:: What the task asks ::
Needed from the data below: all lines that contain the word "BLOCKS".

:: Data extracts ::
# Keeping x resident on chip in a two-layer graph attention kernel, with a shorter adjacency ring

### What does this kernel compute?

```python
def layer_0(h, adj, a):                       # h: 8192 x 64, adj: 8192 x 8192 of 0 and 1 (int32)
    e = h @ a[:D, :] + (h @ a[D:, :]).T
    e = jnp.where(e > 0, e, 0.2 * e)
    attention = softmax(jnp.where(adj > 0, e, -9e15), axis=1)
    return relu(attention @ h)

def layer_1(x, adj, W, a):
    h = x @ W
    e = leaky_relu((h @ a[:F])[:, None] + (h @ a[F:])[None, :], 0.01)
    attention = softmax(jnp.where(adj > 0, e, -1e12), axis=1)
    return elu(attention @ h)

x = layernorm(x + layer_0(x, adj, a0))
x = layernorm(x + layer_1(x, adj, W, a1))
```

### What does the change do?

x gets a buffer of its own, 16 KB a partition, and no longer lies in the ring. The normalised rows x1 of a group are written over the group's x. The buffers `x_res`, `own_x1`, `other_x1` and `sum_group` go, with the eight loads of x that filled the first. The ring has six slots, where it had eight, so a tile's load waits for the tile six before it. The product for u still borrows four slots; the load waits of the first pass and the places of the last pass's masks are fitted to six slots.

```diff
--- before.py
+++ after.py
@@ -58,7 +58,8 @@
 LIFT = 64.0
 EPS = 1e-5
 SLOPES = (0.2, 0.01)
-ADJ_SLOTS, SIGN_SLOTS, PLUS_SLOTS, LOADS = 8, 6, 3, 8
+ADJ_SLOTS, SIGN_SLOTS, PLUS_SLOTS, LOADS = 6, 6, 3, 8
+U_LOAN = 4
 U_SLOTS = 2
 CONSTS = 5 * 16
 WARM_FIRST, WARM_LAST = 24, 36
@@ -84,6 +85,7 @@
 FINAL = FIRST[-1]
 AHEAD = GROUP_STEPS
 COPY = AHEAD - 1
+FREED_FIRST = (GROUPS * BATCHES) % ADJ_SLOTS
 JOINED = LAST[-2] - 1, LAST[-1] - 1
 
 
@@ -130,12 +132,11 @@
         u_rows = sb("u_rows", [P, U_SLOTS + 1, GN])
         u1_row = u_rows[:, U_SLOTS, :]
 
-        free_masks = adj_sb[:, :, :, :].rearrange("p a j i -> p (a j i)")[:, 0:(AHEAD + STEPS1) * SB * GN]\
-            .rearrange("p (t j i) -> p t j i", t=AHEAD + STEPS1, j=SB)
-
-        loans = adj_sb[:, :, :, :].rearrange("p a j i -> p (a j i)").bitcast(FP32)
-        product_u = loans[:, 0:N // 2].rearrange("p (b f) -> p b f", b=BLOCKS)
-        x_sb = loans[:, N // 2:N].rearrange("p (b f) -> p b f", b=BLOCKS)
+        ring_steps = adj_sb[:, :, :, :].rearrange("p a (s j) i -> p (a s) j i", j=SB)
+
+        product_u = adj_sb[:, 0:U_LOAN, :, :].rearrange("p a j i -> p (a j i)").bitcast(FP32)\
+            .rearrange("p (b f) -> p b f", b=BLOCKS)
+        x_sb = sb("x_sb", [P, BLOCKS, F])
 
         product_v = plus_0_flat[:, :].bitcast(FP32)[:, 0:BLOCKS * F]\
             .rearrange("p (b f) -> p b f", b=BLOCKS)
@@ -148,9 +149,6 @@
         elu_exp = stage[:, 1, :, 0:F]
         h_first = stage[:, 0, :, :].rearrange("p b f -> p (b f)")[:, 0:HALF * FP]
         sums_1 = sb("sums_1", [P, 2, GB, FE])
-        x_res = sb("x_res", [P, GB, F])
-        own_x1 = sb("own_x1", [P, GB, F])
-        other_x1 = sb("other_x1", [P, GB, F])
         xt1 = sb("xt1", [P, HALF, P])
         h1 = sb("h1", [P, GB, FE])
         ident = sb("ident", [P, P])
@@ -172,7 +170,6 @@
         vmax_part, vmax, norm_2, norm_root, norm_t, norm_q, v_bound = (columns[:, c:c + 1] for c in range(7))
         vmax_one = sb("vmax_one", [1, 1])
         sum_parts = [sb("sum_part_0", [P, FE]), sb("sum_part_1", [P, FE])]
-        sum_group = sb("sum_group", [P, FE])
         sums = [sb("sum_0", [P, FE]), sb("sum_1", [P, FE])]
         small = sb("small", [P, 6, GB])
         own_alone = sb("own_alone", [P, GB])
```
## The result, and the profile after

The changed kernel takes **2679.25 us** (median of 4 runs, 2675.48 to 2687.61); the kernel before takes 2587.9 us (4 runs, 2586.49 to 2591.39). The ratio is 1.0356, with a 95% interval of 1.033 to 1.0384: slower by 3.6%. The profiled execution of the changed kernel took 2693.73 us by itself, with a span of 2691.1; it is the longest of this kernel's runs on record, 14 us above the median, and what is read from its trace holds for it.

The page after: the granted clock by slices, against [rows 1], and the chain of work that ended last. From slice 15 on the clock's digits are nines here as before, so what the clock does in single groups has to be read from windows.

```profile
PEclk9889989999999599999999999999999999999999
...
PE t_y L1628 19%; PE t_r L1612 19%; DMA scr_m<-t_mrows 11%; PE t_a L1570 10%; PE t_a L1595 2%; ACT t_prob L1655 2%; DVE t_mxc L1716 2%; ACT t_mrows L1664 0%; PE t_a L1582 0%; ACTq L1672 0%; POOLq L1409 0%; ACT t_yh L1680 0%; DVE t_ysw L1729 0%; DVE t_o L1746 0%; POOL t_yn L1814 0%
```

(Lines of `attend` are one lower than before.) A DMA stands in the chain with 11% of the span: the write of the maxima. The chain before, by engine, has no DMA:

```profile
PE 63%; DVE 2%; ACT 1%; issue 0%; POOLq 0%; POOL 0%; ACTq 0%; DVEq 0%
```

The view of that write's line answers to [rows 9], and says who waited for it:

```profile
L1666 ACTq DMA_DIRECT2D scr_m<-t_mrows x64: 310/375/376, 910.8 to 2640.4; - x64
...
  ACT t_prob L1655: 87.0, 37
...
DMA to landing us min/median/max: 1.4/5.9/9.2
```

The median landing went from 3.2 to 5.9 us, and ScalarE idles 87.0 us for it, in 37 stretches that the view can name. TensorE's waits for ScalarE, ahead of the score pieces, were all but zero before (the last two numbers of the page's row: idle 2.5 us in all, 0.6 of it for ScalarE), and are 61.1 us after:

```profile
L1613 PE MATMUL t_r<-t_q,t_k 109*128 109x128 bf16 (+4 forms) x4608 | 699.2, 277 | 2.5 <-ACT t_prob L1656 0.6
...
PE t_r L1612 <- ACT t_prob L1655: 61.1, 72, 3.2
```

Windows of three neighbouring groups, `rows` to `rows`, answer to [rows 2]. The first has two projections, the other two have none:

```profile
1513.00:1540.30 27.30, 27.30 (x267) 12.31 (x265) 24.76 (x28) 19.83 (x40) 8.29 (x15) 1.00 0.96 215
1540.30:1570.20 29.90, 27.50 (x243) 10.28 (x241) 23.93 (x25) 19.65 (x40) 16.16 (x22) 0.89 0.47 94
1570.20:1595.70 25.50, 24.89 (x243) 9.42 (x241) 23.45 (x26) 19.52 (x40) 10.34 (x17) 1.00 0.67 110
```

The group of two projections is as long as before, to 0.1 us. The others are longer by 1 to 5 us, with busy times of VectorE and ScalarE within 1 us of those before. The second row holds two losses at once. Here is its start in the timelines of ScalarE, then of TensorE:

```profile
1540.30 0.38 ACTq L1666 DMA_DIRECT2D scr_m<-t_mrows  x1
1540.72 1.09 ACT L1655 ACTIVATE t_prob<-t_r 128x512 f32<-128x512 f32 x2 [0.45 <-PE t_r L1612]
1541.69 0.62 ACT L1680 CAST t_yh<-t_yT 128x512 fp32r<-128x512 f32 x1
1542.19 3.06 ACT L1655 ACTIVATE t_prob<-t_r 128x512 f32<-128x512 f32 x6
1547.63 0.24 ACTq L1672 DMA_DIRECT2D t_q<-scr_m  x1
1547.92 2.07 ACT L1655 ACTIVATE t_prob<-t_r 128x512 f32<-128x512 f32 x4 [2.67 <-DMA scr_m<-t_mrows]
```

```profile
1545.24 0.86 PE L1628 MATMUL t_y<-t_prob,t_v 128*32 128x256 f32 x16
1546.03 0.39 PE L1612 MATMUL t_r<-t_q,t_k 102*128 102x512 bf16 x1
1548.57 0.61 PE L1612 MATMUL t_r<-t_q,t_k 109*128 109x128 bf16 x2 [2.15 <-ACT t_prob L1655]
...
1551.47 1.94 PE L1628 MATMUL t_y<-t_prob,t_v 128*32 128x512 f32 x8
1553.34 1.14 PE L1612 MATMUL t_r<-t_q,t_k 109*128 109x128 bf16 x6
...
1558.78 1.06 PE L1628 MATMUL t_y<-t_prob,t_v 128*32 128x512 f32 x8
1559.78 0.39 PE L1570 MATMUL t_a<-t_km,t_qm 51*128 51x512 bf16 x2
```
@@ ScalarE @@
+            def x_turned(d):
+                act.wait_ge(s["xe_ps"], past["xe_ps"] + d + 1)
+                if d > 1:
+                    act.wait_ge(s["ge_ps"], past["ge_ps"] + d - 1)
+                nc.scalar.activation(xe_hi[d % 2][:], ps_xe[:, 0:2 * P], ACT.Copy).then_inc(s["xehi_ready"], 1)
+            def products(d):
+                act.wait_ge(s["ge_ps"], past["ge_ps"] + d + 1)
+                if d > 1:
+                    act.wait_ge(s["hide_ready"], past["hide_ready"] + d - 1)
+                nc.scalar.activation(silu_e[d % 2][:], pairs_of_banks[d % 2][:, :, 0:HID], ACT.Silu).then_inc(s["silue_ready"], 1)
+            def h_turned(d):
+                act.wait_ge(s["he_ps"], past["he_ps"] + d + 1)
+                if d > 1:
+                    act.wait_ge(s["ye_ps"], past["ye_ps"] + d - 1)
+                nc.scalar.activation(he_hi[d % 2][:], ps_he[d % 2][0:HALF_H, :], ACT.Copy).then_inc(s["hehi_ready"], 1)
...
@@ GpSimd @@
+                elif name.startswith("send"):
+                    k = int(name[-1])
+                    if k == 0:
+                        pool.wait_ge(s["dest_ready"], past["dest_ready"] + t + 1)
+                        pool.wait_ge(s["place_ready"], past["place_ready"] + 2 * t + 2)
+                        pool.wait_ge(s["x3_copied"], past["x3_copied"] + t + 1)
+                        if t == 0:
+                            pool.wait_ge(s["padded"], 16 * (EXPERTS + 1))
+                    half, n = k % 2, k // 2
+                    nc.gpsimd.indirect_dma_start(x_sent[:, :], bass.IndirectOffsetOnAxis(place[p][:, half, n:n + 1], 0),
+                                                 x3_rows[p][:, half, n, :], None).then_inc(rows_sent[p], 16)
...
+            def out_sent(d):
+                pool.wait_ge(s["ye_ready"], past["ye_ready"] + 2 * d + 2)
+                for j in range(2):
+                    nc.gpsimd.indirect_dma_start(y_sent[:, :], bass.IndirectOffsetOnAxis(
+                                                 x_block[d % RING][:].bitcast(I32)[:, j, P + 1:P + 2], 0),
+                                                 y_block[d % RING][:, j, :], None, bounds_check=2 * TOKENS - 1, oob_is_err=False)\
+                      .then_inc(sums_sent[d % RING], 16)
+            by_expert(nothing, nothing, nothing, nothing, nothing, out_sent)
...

:: Output of the exercise ::
-        product_u = loans[:, 0:N // 2].rearrange("p (b f) -> p b f", b=BLOCKS)
-        x_sb = loans[:, N // 2:N].rearrange("p (b f) -> p b f", b=BLOCKS)
+            .rearrange("p (b f) -> p b f", b=BLOCKS)
+        x_sb = sb("x_sb", [P, BLOCKS, F])
         product_v = plus_0_flat[:, :].bitcast(FP32)[:, 0:BLOCKS * F]\
             .rearrange("p (b f) -> p b f", b=BLOCKS)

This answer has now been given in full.